**Work request:**
Give back every record exactly as written.

*** Provided data ***

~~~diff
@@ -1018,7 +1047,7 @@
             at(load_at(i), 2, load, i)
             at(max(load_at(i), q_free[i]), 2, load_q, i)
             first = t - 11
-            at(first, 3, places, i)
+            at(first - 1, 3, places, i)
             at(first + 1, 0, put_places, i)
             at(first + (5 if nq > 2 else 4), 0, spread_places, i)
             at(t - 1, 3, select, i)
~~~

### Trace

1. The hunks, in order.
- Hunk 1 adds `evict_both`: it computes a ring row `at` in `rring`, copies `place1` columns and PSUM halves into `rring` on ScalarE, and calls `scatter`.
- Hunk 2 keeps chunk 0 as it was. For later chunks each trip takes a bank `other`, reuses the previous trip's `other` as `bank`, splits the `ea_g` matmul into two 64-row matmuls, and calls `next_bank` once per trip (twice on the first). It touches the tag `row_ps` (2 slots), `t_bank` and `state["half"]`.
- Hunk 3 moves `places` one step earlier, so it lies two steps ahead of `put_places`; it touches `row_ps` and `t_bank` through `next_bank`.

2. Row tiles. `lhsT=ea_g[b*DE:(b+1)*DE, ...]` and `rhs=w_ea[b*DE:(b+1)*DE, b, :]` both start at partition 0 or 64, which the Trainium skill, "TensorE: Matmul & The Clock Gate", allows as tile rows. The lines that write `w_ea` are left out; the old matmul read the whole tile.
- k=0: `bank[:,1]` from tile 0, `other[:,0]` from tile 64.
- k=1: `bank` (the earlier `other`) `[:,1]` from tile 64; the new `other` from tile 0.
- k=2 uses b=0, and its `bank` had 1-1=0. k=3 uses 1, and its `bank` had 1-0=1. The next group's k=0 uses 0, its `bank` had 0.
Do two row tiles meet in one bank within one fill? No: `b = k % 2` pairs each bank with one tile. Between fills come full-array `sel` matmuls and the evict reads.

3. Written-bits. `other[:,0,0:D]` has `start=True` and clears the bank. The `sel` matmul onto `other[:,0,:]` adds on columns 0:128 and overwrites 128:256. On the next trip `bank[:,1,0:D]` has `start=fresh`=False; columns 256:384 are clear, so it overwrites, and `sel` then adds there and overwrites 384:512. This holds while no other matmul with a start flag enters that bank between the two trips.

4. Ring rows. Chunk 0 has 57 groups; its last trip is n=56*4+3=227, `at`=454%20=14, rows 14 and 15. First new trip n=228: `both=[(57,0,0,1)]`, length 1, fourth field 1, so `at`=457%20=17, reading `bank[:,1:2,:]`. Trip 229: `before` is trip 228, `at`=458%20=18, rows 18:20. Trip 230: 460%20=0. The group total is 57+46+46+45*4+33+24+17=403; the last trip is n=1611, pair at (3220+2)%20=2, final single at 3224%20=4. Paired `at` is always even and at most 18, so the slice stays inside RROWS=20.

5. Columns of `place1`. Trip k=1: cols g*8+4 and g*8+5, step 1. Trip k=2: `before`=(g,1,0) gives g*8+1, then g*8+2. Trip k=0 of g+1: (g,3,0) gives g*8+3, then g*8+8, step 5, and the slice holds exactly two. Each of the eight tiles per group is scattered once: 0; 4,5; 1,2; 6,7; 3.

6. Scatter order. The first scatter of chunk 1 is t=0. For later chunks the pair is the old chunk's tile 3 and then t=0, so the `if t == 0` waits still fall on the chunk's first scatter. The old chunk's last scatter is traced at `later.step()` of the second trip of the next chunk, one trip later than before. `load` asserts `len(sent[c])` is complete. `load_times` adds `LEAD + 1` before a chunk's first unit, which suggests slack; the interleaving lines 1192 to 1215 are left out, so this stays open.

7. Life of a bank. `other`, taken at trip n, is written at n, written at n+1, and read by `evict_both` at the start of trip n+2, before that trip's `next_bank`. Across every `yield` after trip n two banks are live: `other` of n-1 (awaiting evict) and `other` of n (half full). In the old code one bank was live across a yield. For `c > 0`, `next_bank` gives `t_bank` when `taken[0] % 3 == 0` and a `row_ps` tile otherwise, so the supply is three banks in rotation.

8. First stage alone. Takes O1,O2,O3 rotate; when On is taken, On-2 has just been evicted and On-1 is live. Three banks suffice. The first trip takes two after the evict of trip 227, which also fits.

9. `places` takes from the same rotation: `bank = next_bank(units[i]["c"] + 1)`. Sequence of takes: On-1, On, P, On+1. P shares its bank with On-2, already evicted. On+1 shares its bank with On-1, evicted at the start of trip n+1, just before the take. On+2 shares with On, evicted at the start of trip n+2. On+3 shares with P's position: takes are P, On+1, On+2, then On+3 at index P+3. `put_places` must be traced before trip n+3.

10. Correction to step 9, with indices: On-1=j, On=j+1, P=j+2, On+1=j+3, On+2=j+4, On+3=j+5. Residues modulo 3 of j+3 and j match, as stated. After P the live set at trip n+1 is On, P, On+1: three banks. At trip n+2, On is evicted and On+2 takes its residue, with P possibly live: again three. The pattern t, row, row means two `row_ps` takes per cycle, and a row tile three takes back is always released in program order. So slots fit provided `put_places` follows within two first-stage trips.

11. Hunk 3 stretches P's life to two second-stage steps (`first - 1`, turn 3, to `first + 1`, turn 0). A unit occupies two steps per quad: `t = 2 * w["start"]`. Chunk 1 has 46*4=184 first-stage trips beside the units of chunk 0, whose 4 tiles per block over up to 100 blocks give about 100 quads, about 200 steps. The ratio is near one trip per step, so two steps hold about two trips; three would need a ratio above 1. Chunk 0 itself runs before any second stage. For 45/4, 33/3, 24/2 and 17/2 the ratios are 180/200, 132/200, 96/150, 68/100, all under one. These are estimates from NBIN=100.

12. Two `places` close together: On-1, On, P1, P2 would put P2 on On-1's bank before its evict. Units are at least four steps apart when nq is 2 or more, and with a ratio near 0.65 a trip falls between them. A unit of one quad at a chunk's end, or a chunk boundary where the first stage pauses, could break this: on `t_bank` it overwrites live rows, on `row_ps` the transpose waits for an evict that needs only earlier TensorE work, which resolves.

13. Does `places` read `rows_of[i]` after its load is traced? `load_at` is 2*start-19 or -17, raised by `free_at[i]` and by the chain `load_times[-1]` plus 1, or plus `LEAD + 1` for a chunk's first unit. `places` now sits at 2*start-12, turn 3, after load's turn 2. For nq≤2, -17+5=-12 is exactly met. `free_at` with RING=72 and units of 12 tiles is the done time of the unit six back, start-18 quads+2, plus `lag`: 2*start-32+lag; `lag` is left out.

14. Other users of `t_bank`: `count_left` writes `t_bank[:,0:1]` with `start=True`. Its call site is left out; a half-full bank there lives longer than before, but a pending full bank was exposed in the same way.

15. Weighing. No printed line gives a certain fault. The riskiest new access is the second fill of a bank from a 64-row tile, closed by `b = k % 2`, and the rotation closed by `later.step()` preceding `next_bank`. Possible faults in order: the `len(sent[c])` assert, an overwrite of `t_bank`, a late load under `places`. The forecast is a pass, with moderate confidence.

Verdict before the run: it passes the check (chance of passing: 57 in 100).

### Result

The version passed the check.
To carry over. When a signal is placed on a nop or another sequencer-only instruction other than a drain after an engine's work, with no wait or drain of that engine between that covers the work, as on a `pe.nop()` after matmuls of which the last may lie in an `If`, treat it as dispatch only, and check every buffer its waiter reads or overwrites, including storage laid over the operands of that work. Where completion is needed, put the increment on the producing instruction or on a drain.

***

**Task result:**
~~~diff
@@ -1018,7 +1047,7 @@
             at(load_at(i), 2, load, i)
             at(max(load_at(i), q_free[i]), 2, load_q, i)
             first = t - 11
-            at(first, 3, places, i)
+            at(first - 1, 3, places, i)
             at(first + 1, 0, put_places, i)
             at(first + (5 if nq > 2 else 4), 0, spread_places, i)
             at(t - 1, 3, select, i)
~~~

### Trace

1. The hunks, in order.
- Hunk 1 adds `evict_both`: it computes a ring row `at` in `rring`, copies `place1` columns and PSUM halves into `rring` on ScalarE, and calls `scatter`.
- Hunk 2 keeps chunk 0 as it was. For later chunks each trip takes a bank `other`, reuses the previous trip's `other` as `bank`, splits the `ea_g` matmul into two 64-row matmuls, and calls `next_bank` once per trip (twice on the first). It touches the tag `row_ps` (2 slots), `t_bank` and `state["half"]`.
- Hunk 3 moves `places` one step earlier, so it lies two steps ahead of `put_places`; it touches `row_ps` and `t_bank` through `next_bank`.

2. Row tiles. `lhsT=ea_g[b*DE:(b+1)*DE, ...]` and `rhs=w_ea[b*DE:(b+1)*DE, b, :]` both start at partition 0 or 64, which the Trainium skill, "TensorE: Matmul & The Clock Gate", allows as tile rows. The lines that write `w_ea` are left out; the old matmul read the whole tile.
- k=0: `bank[:,1]` from tile 0, `other[:,0]` from tile 64.
- k=1: `bank` (the earlier `other`) `[:,1]` from tile 64; the new `other` from tile 0.
- k=2 uses b=0, and its `bank` had 1-1=0. k=3 uses 1, and its `bank` had 1-0=1. The next group's k=0 uses 0, its `bank` had 0.
Do two row tiles meet in one bank within one fill? No: `b = k % 2` pairs each bank with one tile. Between fills come full-array `sel` matmuls and the evict reads.

3. Written-bits. `other[:,0,0:D]` has `start=True` and clears the bank. The `sel` matmul onto `other[:,0,:]` adds on columns 0:128 and overwrites 128:256. On the next trip `bank[:,1,0:D]` has `start=fresh`=False; columns 256:384 are clear, so it overwrites, and `sel` then adds there and overwrites 384:512. This holds while no other matmul with a start flag enters that bank between the two trips.

4. Ring rows. Chunk 0 has 57 groups; its last trip is n=56*4+3=227, `at`=454%20=14, rows 14 and 15. First new trip n=228: `both=[(57,0,0,1)]`, length 1, fourth field 1, so `at`=457%20=17, reading `bank[:,1:2,:]`. Trip 229: `before` is trip 228, `at`=458%20=18, rows 18:20. Trip 230: 460%20=0. The group total is 57+46+46+45*4+33+24+17=403; the last trip is n=1611, pair at (3220+2)%20=2, final single at 3224%20=4. Paired `at` is always even and at most 18, so the slice stays inside RROWS=20.

5. Columns of `place1`. Trip k=1: cols g*8+4 and g*8+5, step 1. Trip k=2: `before`=(g,1,0) gives g*8+1, then g*8+2. Trip k=0 of g+1: (g,3,0) gives g*8+3, then g*8+8, step 5, and the slice holds exactly two. Each of the eight tiles per group is scattered once: 0; 4,5; 1,2; 6,7; 3.

6. Scatter order. The first scatter of chunk 1 is t=0. For later chunks the pair is the old chunk's tile 3 and then t=0, so the `if t == 0` waits still fall on the chunk's first scatter. The old chunk's last scatter is traced at `later.step()` of the second trip of the next chunk, one trip later than before. `load` asserts `len(sent[c])` is complete. `load_times` adds `LEAD + 1` before a chunk's first unit, which suggests slack; the interleaving lines 1192 to 1215 are left out, so this stays open.

7. Life of a bank. `other`, taken at trip n, is written at n, written at n+1, and read by `evict_both` at the start of trip n+2, before that trip's `next_bank`. Across every `yield` after trip n two banks are live: `other` of n-1 (awaiting evict) and `other` of n (half full). In the old code one bank was live across a yield. For `c > 0`, `next_bank` gives `t_bank` when `taken[0] % 3 == 0` and a `row_ps` tile otherwise, so the supply is three banks in rotation.

8. First stage alone. Takes O1,O2,O3 rotate; when On is taken, On-2 has just been evicted and On-1 is live. Three banks suffice. The first trip takes two after the evict of trip 227, which also fits.

9. `places` takes from the same rotation: `bank = next_bank(units[i]["c"] + 1)`. Sequence of takes: On-1, On, P, On+1. P shares its bank with On-2, already evicted. On+1 shares its bank with On-1, evicted at the start of trip n+1, just before the take. On+2 shares with On, evicted at the start of trip n+2. On+3 shares with P's position: takes are P, On+1, On+2, then On+3 at index P+3. `put_places` must be traced before trip n+3.

10. Correction to step 9, with indices: On-1=j, On=j+1, P=j+2, On+1=j+3, On+2=j+4, On+3=j+5. Residues modulo 3 of j+3 and j match, as stated. After P the live set at trip n+1 is On, P, On+1: three banks. At trip n+2, On is evicted and On+2 takes its residue, with P possibly live: again three. The pattern t, row, row means two `row_ps` takes per cycle, and a row tile three takes back is always released in program order. So slots fit provided `put_places` follows within two first-stage trips.

11. Hunk 3 stretches P's life to two second-stage steps (`first - 1`, turn 3, to `first + 1`, turn 0). A unit occupies two steps per quad: `t = 2 * w["start"]`. Chunk 1 has 46*4=184 first-stage trips beside the units of chunk 0, whose 4 tiles per block over up to 100 blocks give about 100 quads, about 200 steps. The ratio is near one trip per step, so two steps hold about two trips; three would need a ratio above 1. Chunk 0 itself runs before any second stage. For 45/4, 33/3, 24/2 and 17/2 the ratios are 180/200, 132/200, 96/150, 68/100, all under one. These are estimates from NBIN=100.

12. Two `places` close together: On-1, On, P1, P2 would put P2 on On-1's bank before its evict. Units are at least four steps apart when nq is 2 or more, and with a ratio near 0.65 a trip falls between them. A unit of one quad at a chunk's end, or a chunk boundary where the first stage pauses, could break this: on `t_bank` it overwrites live rows, on `row_ps` the transpose waits for an evict that needs only earlier TensorE work, which resolves.

13. Does `places` read `rows_of[i]` after its load is traced? `load_at` is 2*start-19 or -17, raised by `free_at[i]` and by the chain `load_times[-1]` plus 1, or plus `LEAD + 1` for a chunk's first unit. `places` now sits at 2*start-12, turn 3, after load's turn 2. For nq≤2, -17+5=-12 is exactly met. `free_at` with RING=72 and units of 12 tiles is the done time of the unit six back, start-18 quads+2, plus `lag`: 2*start-32+lag; `lag` is left out.

14. Other users of `t_bank`: `count_left` writes `t_bank[:,0:1]` with `start=True`. Its call site is left out; a half-full bank there lives longer than before, but a pending full bank was exposed in the same way.

15. Weighing. No printed line gives a certain fault. The riskiest new access is the second fill of a bank from a 64-row tile, closed by `b = k % 2`, and the rotation closed by `later.step()` preceding `next_bank`. Possible faults in order: the `len(sent[c])` assert, an overwrite of `t_bank`, a late load under `places`. The forecast is a pass, with moderate confidence.

Verdict before the run: it passes the check (chance of passing: 57 in 100).

### Result

The version passed the check.
To carry over. When a signal is placed on a nop or another sequencer-only instruction other than a drain after an engine's work, with no wait or drain of that engine between that covers the work, as on a `pe.nop()` after matmuls of which the last may lie in an `If`, treat it as dispatch only, and check every buffer its waiter reads or overwrites, including storage laid over the operands of that work. Where completion is needed, put the increment on the producing instruction or on a drain.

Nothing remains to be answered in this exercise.